国際交流
日本が消費増税を再開するも、多くの不確実性
        
2019-01-31 13:55 | 中国網

  日本政府は最近、今年10月より再び消費増税に踏み切り、税率を現在の8%から10%に上げることを明言した。一部メディアは、消費増税の影響を相殺するため、日本政府は10兆円規模の刺激策を検討中と伝えた。(文/張玉来・南開大学日本研究院副院長)

  日本政府は2012年より「社会保障・税一体改革」を実施しており、2014年より消費税を段階的に10%まで引き上げることを決定した。しかし実施の過程で政府は懸念を募らせ、増税計画を再三延期してきた。今回この増税計画を再開する主な原因は、日本の日増しに深刻化する財政赤字問題だ。財政再建計画によると、2020年に基礎的財政収支を黒字化するはずだったが、現在は2025年まで延期されている。現在の日本の経済情勢は緩やかに好転しているが、財政状況は思わしくなく、2018年の財政赤字の対GDP比は2.9%にのぼる見通しだ。さらに間もなく訪れる超高齢化により、財政リスクがさらに深刻化する。

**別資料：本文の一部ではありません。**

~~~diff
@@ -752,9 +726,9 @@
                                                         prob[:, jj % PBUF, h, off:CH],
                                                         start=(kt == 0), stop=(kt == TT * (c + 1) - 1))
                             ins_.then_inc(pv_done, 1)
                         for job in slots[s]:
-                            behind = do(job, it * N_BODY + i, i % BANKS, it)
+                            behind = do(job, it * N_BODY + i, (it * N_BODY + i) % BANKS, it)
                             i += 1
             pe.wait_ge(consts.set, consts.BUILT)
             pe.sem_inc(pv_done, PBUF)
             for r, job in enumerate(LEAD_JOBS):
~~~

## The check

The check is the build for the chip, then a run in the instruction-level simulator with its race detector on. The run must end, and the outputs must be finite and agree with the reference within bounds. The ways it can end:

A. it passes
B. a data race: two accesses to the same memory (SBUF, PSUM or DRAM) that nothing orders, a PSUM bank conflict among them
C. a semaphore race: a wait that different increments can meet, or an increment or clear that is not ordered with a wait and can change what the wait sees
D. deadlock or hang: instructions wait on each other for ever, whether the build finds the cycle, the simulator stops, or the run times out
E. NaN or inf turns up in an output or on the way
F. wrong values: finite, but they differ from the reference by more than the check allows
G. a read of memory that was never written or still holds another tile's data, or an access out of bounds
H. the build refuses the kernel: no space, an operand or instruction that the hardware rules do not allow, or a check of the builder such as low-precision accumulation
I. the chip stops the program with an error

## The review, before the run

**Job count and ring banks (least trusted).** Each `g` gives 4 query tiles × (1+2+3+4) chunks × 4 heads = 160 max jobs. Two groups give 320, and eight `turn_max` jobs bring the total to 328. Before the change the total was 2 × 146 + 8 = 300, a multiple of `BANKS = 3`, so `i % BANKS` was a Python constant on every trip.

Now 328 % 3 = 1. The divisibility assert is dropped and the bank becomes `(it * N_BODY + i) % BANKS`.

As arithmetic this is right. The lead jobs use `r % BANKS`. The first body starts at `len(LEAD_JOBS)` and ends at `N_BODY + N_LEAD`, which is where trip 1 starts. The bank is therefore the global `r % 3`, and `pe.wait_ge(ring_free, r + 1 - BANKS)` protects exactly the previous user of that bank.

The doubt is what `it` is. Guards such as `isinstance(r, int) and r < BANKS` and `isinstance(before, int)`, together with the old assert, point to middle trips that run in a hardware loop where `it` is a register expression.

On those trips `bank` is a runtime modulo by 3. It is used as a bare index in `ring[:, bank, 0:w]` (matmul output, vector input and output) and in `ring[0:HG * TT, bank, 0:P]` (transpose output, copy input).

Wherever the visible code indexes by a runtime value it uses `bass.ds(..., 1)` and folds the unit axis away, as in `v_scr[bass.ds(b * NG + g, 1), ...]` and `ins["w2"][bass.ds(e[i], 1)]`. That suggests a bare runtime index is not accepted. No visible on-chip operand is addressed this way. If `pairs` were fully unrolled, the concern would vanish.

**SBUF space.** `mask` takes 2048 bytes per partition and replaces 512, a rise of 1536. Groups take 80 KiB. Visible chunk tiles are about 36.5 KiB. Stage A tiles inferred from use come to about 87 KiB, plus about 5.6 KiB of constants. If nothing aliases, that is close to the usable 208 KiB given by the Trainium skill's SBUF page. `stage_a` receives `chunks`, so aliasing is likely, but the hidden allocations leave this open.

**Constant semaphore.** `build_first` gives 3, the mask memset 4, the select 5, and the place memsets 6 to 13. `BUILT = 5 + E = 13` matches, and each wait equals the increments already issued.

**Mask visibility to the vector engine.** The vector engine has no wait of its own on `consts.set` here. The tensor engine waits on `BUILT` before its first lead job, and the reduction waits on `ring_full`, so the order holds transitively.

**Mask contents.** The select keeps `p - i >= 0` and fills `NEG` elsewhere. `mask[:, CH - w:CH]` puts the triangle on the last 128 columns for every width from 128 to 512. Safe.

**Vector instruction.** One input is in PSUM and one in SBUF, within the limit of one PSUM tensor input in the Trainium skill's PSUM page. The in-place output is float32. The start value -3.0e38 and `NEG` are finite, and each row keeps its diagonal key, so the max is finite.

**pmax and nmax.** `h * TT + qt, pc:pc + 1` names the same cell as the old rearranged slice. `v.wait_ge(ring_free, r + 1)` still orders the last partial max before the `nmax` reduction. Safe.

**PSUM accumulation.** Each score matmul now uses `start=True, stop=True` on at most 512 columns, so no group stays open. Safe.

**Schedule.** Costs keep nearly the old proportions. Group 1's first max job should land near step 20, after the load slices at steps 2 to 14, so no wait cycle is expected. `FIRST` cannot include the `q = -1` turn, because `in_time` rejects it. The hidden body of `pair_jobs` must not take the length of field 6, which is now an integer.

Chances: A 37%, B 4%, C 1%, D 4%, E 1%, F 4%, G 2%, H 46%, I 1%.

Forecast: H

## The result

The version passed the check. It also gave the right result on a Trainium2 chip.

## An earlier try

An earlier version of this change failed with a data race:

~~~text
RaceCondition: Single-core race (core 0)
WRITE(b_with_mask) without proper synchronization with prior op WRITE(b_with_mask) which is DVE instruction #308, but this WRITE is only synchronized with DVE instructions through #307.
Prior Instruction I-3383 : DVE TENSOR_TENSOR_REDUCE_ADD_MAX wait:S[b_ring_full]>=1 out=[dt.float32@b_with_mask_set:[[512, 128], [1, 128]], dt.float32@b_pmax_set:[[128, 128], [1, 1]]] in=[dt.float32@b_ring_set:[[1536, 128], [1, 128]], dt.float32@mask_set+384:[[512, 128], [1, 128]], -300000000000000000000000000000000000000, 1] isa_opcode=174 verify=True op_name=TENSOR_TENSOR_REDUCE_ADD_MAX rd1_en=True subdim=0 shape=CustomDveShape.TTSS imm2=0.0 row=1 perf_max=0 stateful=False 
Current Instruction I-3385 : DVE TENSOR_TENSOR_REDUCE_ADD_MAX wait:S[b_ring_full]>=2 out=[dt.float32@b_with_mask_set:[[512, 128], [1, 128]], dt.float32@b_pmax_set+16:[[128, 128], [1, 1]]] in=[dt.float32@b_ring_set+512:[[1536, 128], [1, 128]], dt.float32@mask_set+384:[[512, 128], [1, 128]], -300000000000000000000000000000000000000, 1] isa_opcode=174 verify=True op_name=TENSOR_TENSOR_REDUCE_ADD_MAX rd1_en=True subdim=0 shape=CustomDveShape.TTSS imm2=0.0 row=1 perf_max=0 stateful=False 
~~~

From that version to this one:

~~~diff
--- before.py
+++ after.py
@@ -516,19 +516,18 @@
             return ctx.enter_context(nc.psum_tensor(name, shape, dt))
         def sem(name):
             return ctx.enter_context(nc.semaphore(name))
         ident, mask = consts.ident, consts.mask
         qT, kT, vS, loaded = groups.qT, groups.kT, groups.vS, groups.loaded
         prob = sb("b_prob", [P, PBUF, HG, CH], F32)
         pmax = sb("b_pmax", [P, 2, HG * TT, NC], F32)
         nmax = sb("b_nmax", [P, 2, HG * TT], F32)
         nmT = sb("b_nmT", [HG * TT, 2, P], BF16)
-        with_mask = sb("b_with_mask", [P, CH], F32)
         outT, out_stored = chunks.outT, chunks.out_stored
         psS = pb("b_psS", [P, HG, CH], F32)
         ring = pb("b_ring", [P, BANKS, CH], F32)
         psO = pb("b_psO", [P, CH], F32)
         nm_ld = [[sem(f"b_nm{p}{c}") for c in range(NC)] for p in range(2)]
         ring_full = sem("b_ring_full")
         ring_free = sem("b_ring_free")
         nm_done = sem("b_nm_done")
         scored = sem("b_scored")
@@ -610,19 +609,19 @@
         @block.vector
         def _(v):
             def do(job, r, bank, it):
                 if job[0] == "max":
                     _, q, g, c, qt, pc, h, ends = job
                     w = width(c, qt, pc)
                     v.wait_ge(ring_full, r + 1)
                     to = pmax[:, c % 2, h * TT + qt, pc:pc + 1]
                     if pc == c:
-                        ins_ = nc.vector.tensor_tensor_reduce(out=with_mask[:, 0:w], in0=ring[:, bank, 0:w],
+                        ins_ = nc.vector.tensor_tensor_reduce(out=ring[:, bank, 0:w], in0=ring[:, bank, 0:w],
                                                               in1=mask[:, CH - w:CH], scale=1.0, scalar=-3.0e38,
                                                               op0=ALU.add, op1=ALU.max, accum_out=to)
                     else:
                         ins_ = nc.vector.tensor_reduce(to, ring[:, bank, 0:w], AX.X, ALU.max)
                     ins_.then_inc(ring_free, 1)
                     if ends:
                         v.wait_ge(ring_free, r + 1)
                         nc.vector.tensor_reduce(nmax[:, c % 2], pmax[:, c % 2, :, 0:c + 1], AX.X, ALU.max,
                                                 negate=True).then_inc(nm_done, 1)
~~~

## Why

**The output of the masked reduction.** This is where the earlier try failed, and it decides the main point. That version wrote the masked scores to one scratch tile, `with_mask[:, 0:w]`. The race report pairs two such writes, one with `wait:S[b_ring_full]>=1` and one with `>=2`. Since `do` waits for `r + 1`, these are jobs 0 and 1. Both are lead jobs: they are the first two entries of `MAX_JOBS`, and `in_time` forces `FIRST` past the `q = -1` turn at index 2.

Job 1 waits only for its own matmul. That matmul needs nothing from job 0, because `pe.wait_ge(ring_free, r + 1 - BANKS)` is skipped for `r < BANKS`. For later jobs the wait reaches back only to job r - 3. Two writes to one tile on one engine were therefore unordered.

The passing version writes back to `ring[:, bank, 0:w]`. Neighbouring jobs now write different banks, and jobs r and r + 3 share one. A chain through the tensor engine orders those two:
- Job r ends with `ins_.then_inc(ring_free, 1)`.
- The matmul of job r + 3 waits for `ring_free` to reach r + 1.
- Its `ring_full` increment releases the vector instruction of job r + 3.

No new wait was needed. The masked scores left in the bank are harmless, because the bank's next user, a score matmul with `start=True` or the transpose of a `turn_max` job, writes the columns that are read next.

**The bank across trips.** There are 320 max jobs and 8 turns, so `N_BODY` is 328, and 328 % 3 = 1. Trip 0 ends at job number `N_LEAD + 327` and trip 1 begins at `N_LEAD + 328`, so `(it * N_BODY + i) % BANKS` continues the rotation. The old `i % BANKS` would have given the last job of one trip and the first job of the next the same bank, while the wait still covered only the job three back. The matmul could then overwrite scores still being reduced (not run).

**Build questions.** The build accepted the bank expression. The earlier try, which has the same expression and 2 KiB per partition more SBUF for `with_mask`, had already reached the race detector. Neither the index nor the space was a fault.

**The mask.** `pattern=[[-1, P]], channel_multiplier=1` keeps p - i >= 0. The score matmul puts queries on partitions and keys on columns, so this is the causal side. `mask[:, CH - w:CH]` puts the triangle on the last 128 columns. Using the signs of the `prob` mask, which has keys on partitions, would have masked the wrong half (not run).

  増税の悪影響を極力減らすため、日本政府は念入りに計画を立てている。まずは軽減税率制度の導入で、一部の商品の税率を8%に据え置くことで、低所得世帯の生活のプレッシャーを軽減している。次に増税部分の使用方法を大胆に調整し、予定していた政府債務の返還額のうち半分近くを教育無償化改革に用いる。これには幼児教育及び保育無償化と、低所得世帯向けの高等教育無料化などが含まれる。さらに中小・零細企業を重点的に支援する。例えば、中小店舗でクレジットカード決済を選択した場合に、2%をポイントとして還元する措置などがある。